La fotógrafa brasileña Maria Ribeiro quiere, ante todo, que la dejen envejecer en paz. Eso, y que no nos juzgen por nuestros cuerpos evolucionados a la par que nuestros años. Cuerpos que van cambiando con nuestras historias, con nuestras vidas. A través de su objetivo, dispara de frente a la desigualdad de género y al machismo.
Maria defiende que el cuerpo es nuestro mejor compañero de vida, nos da placer, nos acompaña, nos invita a disfrutar con todos los sentidos, por lo que tenemos que amarlo y cuidarlo. María ha reflexionado durante mucho tiempo sobre la obsesión por la perfección, que atiende a la obediencia del patriarcado. Defiende con su obra, que tenemos que perdonar a nuestro cuerpo, aceptarlo y quererlo tal y como es.

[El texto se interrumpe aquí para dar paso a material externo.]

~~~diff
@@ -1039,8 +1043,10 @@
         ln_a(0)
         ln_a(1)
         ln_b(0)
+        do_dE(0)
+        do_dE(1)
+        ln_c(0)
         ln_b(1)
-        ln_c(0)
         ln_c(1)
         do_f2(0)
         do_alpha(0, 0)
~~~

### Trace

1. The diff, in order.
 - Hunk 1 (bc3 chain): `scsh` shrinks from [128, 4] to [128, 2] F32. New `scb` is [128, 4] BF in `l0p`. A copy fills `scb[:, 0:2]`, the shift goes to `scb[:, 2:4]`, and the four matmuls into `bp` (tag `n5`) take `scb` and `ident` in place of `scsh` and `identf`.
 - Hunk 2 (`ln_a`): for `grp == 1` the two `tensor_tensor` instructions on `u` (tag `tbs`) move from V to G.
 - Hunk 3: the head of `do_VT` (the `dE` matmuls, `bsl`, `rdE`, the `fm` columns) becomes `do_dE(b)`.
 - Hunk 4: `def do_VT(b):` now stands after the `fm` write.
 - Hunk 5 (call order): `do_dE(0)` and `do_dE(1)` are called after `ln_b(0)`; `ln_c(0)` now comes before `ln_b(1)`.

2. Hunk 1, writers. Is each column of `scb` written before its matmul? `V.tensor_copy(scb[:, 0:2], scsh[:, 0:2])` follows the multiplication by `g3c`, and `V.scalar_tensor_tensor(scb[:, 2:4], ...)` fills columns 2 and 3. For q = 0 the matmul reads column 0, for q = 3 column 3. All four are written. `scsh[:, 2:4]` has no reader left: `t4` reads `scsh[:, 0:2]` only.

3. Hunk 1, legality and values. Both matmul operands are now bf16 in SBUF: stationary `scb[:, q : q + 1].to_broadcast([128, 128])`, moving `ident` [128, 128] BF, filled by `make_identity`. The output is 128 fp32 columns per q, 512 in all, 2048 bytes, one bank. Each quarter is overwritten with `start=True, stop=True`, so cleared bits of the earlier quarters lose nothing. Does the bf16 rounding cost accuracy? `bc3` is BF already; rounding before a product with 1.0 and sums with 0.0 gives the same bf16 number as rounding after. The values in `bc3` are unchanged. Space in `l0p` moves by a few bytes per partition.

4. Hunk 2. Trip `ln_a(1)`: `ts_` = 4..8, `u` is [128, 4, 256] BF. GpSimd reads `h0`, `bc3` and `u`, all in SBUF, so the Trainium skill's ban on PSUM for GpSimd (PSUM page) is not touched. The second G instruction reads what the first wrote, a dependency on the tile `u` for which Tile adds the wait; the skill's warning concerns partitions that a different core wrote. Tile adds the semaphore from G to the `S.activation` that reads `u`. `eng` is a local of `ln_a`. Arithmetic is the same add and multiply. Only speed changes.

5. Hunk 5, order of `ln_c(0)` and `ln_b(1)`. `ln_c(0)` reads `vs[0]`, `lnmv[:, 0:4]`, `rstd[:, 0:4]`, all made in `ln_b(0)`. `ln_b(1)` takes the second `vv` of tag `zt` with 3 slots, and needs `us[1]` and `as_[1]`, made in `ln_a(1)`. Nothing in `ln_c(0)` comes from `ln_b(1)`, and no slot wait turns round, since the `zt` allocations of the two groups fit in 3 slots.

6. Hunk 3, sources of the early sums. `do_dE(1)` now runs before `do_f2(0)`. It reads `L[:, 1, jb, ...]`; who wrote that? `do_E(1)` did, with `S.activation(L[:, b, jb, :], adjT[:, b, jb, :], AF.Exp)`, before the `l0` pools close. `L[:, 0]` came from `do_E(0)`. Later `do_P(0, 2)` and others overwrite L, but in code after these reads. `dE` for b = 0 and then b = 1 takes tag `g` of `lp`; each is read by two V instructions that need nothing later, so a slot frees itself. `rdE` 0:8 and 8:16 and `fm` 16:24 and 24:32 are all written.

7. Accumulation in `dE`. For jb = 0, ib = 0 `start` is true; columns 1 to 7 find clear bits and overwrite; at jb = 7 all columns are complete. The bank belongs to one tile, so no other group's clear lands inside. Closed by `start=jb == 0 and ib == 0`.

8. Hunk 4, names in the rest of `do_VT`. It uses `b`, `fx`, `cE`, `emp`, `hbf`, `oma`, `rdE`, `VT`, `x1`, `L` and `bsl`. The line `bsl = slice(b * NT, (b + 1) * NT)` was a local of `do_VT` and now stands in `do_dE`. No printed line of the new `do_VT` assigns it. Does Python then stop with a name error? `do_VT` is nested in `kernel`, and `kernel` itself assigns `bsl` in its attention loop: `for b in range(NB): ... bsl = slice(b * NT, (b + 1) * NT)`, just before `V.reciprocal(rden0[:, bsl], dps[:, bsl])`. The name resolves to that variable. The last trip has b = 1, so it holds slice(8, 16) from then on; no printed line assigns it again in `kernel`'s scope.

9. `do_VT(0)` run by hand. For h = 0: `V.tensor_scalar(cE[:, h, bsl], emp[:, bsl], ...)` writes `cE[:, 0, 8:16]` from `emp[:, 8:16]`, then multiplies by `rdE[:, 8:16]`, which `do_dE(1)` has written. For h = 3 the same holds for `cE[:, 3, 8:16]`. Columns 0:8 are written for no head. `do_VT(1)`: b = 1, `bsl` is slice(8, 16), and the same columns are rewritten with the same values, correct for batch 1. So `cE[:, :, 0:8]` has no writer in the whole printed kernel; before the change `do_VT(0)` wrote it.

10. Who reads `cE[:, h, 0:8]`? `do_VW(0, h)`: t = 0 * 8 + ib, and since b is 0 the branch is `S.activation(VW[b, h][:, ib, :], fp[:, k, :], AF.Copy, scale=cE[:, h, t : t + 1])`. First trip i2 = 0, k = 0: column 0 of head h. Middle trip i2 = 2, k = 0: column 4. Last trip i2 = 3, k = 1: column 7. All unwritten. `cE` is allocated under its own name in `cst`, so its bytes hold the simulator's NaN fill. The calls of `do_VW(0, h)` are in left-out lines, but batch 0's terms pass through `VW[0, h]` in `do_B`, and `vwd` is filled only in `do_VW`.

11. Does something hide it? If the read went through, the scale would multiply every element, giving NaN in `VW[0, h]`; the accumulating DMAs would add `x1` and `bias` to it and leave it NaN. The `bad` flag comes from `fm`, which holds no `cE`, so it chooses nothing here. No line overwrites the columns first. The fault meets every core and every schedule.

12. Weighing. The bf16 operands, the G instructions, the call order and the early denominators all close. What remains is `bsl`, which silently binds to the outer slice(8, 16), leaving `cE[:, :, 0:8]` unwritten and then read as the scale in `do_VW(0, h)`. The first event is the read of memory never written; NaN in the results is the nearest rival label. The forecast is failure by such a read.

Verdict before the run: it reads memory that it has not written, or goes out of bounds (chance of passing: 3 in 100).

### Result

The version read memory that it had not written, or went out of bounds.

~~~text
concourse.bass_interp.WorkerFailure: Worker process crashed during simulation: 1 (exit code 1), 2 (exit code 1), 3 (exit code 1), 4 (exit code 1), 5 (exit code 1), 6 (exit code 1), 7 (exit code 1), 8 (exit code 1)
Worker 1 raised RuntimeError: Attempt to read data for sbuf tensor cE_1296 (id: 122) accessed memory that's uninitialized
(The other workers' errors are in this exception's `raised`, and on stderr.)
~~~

La belleza femenina está vinculada a la realización personal, el mérito, al amor, el éxito y la felicidad. Todo lo que no se ajuste a estos valores, es totalmente inválido para nuestra felicidad. Los medios de comunicación están reforzando estándares irreales de belleza por lo que el cuerpo femenino normal, el que tiene defectos, se ha convertido en un tabú.
Ahora nuestra misión es deconstruir todos estos cánones impuestos, y aunque nos resulte difícil envejecer, es una lucha que tiene como vecedor la paz con uno mismo, la aceptación y el amor propio.